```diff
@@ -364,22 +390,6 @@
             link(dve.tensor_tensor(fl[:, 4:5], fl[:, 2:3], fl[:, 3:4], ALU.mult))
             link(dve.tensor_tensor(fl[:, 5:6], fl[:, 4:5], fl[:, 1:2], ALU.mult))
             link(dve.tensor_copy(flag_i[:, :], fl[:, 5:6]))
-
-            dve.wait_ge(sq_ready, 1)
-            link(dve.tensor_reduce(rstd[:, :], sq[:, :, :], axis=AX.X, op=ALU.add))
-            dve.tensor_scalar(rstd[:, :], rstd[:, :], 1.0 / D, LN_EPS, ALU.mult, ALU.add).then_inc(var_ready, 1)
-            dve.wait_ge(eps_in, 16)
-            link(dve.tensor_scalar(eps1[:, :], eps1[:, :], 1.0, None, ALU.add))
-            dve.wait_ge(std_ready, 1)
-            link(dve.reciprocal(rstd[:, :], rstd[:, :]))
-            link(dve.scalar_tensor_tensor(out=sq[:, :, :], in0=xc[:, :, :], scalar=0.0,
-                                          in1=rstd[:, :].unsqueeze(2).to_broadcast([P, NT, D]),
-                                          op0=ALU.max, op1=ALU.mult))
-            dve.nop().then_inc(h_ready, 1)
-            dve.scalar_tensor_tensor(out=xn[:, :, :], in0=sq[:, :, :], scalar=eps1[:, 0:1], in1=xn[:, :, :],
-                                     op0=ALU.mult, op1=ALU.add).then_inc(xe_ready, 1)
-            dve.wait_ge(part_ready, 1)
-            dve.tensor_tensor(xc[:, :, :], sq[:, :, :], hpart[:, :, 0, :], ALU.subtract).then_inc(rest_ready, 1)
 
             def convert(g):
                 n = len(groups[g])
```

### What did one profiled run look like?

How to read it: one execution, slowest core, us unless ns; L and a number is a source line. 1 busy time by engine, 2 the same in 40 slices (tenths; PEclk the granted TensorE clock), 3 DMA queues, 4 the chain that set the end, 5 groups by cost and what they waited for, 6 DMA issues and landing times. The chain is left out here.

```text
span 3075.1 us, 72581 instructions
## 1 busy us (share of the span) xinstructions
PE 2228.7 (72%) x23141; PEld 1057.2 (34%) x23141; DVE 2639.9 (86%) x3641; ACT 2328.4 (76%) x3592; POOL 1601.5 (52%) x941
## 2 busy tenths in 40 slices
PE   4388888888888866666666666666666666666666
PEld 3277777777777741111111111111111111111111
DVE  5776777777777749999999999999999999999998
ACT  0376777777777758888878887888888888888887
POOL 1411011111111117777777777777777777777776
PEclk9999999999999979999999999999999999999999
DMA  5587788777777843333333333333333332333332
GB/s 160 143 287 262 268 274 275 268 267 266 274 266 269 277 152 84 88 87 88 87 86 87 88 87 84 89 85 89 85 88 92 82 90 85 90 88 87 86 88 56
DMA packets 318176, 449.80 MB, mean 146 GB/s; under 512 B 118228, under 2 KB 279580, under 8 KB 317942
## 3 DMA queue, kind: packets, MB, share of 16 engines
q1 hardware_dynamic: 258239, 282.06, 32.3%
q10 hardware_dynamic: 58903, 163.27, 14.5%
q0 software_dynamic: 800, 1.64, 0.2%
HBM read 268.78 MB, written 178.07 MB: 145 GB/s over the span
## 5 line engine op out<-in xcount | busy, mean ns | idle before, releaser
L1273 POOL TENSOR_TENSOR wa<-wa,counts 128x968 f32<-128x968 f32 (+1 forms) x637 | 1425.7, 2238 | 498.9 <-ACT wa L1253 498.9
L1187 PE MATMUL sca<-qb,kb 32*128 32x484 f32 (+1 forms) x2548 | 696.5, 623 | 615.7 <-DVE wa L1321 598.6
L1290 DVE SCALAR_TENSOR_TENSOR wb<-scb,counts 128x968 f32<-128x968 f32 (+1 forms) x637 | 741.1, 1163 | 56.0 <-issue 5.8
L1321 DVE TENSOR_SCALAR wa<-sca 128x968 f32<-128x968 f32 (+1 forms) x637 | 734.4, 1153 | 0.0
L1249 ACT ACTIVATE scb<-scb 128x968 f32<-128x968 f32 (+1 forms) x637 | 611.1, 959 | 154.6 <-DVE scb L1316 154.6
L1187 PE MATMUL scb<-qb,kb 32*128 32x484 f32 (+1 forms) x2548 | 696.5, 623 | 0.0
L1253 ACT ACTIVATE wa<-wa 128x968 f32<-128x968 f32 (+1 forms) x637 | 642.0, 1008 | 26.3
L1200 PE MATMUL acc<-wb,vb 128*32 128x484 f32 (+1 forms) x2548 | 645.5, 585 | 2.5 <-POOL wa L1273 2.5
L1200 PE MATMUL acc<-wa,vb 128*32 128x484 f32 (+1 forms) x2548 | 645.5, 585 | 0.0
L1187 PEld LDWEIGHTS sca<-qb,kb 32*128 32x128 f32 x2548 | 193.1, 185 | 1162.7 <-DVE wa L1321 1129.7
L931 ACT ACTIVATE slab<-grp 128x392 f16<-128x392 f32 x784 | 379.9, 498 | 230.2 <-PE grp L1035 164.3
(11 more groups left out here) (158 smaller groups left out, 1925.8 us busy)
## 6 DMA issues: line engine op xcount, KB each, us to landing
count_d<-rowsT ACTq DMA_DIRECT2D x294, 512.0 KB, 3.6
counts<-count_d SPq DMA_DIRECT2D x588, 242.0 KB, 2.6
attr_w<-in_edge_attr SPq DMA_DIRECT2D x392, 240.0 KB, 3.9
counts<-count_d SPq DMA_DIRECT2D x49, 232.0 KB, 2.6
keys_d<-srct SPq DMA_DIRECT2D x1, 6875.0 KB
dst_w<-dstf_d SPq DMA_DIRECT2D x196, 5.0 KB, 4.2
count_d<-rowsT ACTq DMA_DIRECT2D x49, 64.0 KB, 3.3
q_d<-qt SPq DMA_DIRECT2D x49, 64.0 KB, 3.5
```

**********

The answer must be all the lines above that hold the word "here".

How to read it: one execution, slowest core, us unless ns; L and a number is a source line. 1 busy time by engine, 2 the same in 40 slices (tenths; PEclk the granted TensorE clock), 3 DMA queues, 4 the chain that set the end, 5 groups by cost and what they waited for, 6 DMA issues and landing times. The chain is left out here.
(11 more groups left out here) (158 smaller groups left out, 1925.8 us busy)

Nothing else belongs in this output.